- [Your goal]: Among the lines below, copy each one in which "mult" appears.

- [Input for this task]:
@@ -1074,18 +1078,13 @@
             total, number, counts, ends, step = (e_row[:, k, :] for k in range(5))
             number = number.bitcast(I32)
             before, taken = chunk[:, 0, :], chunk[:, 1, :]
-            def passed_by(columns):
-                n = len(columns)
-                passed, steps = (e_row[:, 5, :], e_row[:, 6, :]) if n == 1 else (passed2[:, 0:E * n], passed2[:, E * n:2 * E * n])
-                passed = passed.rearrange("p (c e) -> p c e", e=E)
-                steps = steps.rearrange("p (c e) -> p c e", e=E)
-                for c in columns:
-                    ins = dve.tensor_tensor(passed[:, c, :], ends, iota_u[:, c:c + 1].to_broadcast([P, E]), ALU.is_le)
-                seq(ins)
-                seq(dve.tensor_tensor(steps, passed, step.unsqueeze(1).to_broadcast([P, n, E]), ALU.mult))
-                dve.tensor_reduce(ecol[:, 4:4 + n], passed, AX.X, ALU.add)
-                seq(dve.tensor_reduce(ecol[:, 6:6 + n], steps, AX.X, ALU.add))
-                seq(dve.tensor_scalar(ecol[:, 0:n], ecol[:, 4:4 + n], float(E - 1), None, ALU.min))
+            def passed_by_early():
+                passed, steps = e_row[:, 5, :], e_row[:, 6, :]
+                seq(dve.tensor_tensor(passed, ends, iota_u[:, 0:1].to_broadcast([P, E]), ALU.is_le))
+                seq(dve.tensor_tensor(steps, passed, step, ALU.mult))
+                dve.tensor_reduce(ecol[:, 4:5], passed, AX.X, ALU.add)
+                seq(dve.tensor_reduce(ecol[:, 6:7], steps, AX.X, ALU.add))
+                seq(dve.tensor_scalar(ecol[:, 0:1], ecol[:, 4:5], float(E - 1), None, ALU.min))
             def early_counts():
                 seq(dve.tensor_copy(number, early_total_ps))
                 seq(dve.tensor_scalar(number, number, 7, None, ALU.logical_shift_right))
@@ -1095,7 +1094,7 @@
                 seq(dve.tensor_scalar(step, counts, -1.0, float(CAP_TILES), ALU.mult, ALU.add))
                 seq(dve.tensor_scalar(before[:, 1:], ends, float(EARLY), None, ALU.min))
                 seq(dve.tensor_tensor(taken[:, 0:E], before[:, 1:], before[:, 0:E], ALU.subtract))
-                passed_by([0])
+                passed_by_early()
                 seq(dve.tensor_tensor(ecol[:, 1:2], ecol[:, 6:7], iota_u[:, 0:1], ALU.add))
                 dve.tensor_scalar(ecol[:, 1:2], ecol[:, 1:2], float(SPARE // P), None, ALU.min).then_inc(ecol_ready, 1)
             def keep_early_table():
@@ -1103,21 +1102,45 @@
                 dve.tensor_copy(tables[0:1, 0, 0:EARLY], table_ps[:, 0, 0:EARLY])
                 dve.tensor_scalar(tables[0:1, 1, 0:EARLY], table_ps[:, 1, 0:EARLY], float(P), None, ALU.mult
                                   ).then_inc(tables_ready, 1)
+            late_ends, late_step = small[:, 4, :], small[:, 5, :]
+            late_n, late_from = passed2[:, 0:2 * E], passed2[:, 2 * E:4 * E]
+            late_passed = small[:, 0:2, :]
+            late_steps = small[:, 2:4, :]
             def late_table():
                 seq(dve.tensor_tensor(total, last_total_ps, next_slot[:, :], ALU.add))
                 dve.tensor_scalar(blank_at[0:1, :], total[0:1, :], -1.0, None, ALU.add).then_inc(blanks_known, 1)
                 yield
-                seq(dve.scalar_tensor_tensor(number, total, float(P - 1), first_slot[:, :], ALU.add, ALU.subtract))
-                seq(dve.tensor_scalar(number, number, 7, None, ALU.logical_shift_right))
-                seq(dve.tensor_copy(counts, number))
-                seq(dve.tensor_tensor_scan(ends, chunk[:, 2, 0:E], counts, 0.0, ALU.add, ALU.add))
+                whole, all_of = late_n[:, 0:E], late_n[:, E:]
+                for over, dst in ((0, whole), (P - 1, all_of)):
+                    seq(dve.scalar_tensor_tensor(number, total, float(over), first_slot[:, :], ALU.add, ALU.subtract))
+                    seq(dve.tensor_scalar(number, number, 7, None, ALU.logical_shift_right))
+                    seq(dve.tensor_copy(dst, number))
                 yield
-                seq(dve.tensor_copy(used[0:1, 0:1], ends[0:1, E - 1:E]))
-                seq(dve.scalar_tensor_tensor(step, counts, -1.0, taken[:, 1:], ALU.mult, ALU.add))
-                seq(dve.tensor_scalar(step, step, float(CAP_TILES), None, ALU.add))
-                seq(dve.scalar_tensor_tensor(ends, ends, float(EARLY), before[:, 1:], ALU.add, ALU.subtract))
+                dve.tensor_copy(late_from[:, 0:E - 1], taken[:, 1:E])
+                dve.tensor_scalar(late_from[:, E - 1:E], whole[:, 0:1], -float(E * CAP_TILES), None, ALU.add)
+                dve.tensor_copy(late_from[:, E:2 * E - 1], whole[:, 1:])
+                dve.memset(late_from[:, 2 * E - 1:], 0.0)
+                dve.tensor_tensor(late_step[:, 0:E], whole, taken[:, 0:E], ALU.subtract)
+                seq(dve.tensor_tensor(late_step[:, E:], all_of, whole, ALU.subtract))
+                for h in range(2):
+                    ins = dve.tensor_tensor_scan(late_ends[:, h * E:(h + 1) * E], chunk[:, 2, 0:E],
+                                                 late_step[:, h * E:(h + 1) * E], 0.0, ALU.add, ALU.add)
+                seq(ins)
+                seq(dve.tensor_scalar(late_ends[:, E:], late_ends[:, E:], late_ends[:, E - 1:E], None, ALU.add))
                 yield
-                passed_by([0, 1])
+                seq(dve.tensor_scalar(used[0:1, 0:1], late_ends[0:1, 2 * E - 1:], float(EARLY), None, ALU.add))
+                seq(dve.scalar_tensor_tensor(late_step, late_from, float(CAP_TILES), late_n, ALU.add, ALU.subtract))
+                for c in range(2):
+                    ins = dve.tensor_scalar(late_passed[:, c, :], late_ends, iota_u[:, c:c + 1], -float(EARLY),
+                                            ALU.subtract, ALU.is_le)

- [Written response]:
-                seq(dve.tensor_tensor(steps, passed, step.unsqueeze(1).to_broadcast([P, n, E]), ALU.mult))
+                seq(dve.tensor_tensor(steps, passed, step, ALU.mult))
                 seq(dve.tensor_scalar(step, counts, -1.0, float(CAP_TILES), ALU.mult, ALU.add))
                 dve.tensor_scalar(tables[0:1, 1, 0:EARLY], table_ps[:, 1, 0:EARLY], float(P), None, ALU.mult
-                seq(dve.scalar_tensor_tensor(step, counts, -1.0, taken[:, 1:], ALU.mult, ALU.add))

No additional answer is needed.